PRACTICAL PLANT ECONOMICS: Co-ops and DG…You want it, we’ll build it – Combined Cycle Journal

PRACTICAL PLANT ECONOMICS: Co-ops and DG…You want it, we’ll build it

Before the advent of competition, electric utilities collaborated all the time. Electric cooperatives still do. They form cooperatives for everything, such as generation and transmission (G&T), commodities supply, loans and financing, and equipment pools. The cooperative model was created when it became clear early in the electric industry’s history that the investor-owned utility (IOU) model couldn’t shake enough profit from the trees in the hinterlands.

Rarely do cooperatives go it alone, especially on national policy issues. As an example, unlike IOUs, every state has a “state-wide” cooperative association looking after common issues below the national level. If you’ve ever attended one of their annual meetings, you know they are a tight-knit bunch.

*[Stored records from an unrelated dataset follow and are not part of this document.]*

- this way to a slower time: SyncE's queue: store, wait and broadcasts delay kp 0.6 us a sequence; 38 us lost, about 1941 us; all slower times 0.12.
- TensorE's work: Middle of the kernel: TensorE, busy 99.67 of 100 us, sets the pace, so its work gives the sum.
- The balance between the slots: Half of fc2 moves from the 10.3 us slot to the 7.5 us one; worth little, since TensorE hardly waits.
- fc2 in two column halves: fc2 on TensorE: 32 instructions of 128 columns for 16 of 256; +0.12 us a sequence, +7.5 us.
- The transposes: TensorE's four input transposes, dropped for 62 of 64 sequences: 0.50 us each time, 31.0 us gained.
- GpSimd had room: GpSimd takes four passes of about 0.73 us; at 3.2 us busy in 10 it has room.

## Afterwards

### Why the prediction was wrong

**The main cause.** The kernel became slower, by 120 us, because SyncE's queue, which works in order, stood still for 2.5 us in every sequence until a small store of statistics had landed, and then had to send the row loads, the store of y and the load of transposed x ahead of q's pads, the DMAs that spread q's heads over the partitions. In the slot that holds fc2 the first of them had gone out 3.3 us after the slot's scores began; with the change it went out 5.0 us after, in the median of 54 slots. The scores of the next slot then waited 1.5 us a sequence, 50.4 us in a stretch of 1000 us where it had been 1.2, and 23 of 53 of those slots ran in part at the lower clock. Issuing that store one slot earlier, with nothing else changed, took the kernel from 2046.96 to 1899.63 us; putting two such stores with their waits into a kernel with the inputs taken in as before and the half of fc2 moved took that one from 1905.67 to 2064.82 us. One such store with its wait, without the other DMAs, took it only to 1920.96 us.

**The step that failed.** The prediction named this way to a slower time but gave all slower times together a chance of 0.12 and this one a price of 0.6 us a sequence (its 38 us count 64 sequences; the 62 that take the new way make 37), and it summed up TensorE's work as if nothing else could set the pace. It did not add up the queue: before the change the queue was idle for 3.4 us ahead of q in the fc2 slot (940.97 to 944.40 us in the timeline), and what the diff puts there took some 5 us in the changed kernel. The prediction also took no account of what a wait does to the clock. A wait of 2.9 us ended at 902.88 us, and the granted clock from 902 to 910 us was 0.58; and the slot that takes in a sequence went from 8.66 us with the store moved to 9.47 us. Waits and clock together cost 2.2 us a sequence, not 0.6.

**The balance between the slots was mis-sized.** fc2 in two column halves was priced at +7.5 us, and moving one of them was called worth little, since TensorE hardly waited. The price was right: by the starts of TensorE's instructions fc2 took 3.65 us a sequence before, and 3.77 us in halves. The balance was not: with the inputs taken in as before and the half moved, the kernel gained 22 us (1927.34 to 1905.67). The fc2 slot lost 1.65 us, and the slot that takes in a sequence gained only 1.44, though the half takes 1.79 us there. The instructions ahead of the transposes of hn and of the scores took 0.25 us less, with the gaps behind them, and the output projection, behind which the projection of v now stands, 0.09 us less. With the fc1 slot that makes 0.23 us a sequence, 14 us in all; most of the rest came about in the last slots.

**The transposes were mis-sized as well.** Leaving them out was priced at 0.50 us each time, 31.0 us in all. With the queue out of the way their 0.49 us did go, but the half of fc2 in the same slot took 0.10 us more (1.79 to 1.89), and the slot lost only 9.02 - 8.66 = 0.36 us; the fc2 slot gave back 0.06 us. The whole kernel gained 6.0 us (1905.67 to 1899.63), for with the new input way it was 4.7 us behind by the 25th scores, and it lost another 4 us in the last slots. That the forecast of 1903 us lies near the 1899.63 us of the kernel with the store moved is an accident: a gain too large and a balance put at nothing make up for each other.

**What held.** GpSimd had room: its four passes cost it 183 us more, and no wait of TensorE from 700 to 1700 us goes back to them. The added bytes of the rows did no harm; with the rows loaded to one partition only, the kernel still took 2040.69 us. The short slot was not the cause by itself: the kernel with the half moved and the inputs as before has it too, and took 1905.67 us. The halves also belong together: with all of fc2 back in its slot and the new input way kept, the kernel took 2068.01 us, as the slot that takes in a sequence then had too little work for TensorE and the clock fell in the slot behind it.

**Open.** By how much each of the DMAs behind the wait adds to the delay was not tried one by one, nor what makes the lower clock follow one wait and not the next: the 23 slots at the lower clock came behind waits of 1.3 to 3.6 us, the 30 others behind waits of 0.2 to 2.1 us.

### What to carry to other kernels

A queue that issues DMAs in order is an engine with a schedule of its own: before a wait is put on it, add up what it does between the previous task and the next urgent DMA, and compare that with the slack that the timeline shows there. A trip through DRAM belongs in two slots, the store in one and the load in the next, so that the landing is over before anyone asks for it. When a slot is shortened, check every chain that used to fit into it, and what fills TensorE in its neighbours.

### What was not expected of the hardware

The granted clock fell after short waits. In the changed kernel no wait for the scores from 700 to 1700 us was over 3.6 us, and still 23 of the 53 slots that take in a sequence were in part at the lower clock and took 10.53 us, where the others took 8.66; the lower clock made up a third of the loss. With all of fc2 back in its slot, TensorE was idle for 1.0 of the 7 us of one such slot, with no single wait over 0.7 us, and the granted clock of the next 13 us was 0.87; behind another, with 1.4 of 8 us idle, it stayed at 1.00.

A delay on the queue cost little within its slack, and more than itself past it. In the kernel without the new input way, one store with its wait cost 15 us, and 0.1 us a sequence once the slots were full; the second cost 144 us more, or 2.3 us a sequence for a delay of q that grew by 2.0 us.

Most co-ops are, literally, wed to their G&T. They are governed by “all-requirement” supply contracts, with a 5% to 10% exemption here and there for renewables. The G&T guarantees the loan from the Rural Utility Services with those contracts. For this reason, distribution co-ops frequently look askance at renewable mandates because they tend to strand generation assets already under contract. But it’s important not to confuse the mandate with the resource.

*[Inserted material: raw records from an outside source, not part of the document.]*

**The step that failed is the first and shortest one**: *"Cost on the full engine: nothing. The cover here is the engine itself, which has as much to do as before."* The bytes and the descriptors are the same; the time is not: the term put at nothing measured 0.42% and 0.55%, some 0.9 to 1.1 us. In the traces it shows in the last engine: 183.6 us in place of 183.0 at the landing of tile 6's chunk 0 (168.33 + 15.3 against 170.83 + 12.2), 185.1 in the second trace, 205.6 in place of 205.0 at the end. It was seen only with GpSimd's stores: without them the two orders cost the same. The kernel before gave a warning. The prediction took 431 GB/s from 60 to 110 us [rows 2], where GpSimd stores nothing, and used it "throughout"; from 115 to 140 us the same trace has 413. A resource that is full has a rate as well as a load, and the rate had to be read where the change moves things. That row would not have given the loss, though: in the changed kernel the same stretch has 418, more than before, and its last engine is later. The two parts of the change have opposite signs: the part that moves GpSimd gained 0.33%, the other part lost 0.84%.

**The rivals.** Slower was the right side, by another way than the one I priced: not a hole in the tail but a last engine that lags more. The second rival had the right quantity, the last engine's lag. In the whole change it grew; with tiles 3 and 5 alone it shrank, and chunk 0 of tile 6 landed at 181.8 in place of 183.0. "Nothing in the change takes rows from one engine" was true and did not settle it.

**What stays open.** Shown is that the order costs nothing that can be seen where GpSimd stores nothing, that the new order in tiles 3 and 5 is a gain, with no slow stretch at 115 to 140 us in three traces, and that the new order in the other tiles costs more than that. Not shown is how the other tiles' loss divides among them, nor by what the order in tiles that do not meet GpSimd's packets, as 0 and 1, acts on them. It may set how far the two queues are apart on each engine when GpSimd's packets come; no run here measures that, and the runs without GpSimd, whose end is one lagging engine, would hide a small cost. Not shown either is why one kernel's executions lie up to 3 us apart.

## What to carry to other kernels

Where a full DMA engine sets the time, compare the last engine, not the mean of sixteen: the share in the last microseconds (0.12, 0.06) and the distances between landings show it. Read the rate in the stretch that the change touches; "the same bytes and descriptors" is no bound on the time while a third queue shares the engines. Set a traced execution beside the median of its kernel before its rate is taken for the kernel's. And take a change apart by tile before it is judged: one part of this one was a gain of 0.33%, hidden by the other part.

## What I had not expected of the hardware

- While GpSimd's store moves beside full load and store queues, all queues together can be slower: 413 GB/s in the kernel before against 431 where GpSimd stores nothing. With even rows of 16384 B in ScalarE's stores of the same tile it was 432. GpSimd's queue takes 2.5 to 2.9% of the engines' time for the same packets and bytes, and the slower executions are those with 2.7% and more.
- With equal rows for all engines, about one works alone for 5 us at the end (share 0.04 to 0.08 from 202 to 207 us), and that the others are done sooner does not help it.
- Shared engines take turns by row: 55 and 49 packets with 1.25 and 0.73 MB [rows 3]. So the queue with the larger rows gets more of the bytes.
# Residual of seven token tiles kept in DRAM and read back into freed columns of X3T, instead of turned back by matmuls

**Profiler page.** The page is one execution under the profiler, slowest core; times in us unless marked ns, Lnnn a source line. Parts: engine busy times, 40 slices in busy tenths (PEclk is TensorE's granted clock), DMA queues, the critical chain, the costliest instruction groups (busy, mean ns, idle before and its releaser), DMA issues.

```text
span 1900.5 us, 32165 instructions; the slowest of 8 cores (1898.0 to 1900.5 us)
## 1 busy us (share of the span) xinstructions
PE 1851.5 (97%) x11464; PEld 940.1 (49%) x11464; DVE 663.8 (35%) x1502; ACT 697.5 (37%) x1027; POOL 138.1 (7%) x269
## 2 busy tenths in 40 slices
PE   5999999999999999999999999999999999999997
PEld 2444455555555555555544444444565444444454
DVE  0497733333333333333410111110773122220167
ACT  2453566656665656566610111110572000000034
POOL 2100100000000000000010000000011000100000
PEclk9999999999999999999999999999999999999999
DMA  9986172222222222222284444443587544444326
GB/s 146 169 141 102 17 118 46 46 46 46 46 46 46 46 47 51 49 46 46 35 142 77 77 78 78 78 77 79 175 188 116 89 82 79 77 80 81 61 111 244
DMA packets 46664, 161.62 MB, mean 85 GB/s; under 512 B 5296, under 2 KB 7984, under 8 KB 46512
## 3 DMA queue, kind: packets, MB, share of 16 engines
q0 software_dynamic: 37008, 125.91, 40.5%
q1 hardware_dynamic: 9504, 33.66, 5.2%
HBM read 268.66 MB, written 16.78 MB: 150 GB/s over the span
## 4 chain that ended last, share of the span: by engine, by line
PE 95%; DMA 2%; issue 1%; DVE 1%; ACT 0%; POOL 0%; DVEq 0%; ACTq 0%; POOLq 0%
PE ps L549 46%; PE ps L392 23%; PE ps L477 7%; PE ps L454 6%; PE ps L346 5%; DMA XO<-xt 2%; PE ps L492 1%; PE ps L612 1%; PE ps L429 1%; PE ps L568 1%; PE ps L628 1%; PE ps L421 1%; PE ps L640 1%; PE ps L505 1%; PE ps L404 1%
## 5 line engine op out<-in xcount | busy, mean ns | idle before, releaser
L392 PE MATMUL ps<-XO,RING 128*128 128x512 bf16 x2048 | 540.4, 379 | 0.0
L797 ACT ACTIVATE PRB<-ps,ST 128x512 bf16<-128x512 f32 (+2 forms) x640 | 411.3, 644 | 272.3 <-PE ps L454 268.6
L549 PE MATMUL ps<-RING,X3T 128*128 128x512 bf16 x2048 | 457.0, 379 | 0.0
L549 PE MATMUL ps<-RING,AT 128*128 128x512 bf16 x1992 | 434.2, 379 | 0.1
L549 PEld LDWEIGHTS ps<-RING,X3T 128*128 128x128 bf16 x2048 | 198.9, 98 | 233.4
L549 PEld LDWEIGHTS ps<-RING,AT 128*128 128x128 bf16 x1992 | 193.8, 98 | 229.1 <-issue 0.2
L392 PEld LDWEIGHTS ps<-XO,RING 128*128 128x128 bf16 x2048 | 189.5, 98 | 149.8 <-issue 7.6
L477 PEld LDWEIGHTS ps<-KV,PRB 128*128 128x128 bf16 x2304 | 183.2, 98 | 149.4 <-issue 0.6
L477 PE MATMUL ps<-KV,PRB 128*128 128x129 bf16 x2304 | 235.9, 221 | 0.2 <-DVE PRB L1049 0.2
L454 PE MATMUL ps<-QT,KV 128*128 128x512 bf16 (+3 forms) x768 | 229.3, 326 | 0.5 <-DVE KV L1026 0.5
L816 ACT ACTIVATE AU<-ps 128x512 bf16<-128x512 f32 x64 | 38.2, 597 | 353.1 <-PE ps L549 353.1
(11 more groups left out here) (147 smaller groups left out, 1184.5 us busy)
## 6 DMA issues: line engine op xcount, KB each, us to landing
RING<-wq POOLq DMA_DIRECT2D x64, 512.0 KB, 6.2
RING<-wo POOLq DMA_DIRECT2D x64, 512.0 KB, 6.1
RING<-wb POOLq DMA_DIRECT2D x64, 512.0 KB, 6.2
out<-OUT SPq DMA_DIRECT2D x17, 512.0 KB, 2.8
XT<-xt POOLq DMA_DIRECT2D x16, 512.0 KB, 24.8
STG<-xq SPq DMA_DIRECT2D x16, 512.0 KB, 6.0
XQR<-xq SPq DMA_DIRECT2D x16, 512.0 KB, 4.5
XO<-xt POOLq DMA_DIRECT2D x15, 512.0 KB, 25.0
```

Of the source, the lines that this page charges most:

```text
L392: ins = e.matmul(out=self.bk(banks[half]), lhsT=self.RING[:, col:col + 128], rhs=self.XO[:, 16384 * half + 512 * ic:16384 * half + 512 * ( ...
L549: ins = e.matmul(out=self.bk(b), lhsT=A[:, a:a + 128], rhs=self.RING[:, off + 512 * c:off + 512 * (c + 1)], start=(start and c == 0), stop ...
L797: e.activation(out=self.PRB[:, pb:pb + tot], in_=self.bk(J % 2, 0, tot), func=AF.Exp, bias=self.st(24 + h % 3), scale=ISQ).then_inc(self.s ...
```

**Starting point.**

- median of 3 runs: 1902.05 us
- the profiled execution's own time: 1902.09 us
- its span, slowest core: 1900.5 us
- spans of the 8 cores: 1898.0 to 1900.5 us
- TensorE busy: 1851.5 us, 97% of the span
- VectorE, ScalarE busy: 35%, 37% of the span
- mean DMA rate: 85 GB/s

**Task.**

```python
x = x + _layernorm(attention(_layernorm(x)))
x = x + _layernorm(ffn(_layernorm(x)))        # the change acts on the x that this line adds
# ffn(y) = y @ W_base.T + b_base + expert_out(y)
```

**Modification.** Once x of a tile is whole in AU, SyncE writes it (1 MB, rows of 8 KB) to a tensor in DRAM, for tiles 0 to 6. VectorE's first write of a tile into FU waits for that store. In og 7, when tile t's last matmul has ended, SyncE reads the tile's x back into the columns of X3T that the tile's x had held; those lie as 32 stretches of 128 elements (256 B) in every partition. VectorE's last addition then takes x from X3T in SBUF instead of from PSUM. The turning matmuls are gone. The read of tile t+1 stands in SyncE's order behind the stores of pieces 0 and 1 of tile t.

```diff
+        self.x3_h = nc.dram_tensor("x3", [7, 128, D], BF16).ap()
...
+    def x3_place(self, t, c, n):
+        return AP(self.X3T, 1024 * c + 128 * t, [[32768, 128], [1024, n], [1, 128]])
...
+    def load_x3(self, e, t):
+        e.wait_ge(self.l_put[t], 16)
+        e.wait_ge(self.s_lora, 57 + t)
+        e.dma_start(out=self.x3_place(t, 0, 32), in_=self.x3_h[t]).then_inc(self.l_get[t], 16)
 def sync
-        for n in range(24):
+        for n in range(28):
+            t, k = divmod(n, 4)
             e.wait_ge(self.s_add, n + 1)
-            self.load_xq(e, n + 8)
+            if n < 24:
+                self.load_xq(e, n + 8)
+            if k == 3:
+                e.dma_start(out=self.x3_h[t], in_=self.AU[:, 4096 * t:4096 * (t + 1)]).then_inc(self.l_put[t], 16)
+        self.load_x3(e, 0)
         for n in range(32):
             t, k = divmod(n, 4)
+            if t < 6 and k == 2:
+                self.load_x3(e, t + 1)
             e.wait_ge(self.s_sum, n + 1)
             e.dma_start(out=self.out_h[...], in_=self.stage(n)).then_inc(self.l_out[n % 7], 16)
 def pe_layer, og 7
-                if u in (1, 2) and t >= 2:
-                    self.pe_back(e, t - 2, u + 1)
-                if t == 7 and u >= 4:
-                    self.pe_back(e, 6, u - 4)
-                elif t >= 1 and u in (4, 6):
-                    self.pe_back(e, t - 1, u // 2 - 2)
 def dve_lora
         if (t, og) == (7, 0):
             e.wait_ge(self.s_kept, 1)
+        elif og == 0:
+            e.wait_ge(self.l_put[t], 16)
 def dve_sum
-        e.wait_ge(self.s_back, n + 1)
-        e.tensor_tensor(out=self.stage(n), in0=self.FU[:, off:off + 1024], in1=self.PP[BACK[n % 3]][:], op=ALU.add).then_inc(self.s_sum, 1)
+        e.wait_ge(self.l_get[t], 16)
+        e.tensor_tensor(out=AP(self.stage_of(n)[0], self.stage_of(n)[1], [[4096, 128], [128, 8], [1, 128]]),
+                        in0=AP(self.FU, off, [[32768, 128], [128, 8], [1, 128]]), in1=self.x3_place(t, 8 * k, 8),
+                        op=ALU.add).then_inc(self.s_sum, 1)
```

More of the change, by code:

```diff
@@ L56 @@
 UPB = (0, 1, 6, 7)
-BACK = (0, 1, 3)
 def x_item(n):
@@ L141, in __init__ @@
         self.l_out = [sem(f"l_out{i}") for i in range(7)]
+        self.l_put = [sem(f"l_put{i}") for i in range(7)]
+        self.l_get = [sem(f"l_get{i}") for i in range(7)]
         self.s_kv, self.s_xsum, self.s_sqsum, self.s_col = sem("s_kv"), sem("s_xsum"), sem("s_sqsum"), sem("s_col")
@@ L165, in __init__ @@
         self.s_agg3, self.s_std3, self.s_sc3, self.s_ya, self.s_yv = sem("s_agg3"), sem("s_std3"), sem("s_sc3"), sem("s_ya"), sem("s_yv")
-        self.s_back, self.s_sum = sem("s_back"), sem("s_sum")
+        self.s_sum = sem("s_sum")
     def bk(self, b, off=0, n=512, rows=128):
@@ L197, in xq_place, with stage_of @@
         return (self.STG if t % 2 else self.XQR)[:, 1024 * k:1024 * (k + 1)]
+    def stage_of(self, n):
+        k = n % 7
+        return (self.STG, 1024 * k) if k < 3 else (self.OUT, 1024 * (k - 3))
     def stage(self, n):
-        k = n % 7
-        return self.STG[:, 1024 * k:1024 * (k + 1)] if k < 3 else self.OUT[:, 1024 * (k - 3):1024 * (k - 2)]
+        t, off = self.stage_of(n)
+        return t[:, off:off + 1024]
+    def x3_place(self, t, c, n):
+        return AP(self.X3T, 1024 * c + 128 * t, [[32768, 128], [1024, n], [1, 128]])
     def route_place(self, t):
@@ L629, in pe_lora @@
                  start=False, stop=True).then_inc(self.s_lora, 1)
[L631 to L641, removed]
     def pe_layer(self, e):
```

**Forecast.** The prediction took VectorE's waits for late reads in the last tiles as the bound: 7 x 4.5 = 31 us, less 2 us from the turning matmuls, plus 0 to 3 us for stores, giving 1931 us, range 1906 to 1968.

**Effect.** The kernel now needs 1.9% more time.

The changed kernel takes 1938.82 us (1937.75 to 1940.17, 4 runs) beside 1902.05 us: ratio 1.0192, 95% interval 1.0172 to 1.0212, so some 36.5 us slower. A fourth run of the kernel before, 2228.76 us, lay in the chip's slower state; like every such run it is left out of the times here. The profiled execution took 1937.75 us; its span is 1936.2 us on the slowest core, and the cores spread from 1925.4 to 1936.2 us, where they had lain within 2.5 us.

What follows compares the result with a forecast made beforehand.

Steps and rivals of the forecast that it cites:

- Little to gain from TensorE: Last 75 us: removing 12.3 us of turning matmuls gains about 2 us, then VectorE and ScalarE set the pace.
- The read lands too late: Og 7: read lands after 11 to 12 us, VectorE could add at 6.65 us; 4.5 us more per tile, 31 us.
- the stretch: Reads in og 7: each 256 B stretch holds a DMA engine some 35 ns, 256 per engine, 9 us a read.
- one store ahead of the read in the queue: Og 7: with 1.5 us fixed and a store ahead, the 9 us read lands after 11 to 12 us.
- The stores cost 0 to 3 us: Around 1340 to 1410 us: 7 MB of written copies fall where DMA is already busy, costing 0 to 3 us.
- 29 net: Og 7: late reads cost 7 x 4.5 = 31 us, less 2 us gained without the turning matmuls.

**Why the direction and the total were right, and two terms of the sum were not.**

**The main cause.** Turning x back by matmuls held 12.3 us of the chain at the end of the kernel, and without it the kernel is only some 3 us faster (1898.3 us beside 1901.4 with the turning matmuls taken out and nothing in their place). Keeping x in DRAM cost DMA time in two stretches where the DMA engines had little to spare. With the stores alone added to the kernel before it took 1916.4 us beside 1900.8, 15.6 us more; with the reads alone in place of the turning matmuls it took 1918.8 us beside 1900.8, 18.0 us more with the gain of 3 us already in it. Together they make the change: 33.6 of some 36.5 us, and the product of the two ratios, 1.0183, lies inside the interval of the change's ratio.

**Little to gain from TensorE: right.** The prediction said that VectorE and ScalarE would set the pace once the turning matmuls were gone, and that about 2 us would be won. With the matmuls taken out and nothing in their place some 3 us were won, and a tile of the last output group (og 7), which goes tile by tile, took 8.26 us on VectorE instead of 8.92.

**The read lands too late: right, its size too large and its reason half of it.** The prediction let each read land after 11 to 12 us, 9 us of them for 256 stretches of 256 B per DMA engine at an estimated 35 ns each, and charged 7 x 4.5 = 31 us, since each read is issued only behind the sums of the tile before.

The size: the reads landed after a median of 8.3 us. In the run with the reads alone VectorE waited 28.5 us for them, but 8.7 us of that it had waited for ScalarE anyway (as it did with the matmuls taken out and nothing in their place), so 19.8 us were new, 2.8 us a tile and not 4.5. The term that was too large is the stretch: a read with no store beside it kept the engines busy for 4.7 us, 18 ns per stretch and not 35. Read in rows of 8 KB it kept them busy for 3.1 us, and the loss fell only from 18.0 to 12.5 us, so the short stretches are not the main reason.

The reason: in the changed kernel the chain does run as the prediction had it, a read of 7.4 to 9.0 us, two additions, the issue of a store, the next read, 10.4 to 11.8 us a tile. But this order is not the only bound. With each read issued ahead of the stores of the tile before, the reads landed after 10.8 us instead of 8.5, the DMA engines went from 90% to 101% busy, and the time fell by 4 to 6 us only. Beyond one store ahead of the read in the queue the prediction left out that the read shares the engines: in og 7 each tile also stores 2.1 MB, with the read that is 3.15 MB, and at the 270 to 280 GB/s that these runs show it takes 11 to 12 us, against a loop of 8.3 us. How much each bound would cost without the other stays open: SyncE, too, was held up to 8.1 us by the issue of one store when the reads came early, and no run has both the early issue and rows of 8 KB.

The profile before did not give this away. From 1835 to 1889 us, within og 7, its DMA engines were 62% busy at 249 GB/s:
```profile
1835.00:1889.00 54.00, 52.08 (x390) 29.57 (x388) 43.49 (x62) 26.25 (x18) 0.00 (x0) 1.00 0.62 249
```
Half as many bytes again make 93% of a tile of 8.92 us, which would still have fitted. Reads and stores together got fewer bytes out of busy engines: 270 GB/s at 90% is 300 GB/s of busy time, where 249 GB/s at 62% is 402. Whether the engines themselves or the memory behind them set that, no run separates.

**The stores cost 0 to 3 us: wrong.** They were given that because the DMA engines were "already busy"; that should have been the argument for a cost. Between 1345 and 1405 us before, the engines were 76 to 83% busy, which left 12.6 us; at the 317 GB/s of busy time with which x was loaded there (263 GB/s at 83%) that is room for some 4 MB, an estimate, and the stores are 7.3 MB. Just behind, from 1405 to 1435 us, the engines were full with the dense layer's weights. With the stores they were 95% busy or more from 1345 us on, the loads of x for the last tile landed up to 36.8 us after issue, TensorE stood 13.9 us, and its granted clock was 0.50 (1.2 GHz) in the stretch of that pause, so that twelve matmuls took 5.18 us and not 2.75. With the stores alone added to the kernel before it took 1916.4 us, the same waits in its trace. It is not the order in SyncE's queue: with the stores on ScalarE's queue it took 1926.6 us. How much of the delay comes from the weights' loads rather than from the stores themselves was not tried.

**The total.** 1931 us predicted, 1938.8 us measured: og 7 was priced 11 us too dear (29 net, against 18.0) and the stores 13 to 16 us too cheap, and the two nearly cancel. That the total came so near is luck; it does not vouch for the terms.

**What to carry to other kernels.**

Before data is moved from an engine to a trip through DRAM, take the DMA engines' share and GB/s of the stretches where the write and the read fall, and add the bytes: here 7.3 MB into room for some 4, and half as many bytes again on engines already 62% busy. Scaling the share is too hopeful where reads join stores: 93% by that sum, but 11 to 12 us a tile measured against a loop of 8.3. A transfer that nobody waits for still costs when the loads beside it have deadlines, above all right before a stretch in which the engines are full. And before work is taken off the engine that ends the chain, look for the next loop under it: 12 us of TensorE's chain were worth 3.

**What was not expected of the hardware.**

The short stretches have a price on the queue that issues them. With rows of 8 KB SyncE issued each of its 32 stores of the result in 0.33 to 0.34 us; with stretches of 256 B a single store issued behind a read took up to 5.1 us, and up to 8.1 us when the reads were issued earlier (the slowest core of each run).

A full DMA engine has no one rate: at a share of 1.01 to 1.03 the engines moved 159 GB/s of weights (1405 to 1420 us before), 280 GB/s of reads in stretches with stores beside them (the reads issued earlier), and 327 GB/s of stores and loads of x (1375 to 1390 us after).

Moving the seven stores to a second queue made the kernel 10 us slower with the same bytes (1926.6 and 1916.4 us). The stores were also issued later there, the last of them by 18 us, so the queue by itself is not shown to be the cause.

Wind, for example, tends to huff at the wrong time of day. Co-ops solve that problem by using wind-generated electricity to heat hot water off peak. Hundreds of thousands of such units constitute a giant thermal battery.

Solar DG is a bit different. It can function as demand side management, a way for co-ops, particularly those with large irrigation or air conditioning loads, to peak-shave.

Co-ops like community solar, or solar gardens, which they sell on a subscription basis, usually in watts; the “planting” is in 40-kW increments. Doing so can accommodate some 80% of homes unsuitable for rooftop PV. A garden also clocks in with a much cheaper rate, often set for 20 years.

Co-ops loathe making members pay for something they don’t want, another difference with the IOU; the latter knocks back a healthy return on investment (ROI) for capital projects and can, in effect, bill the ratepayer a second time for kilowatts supplied.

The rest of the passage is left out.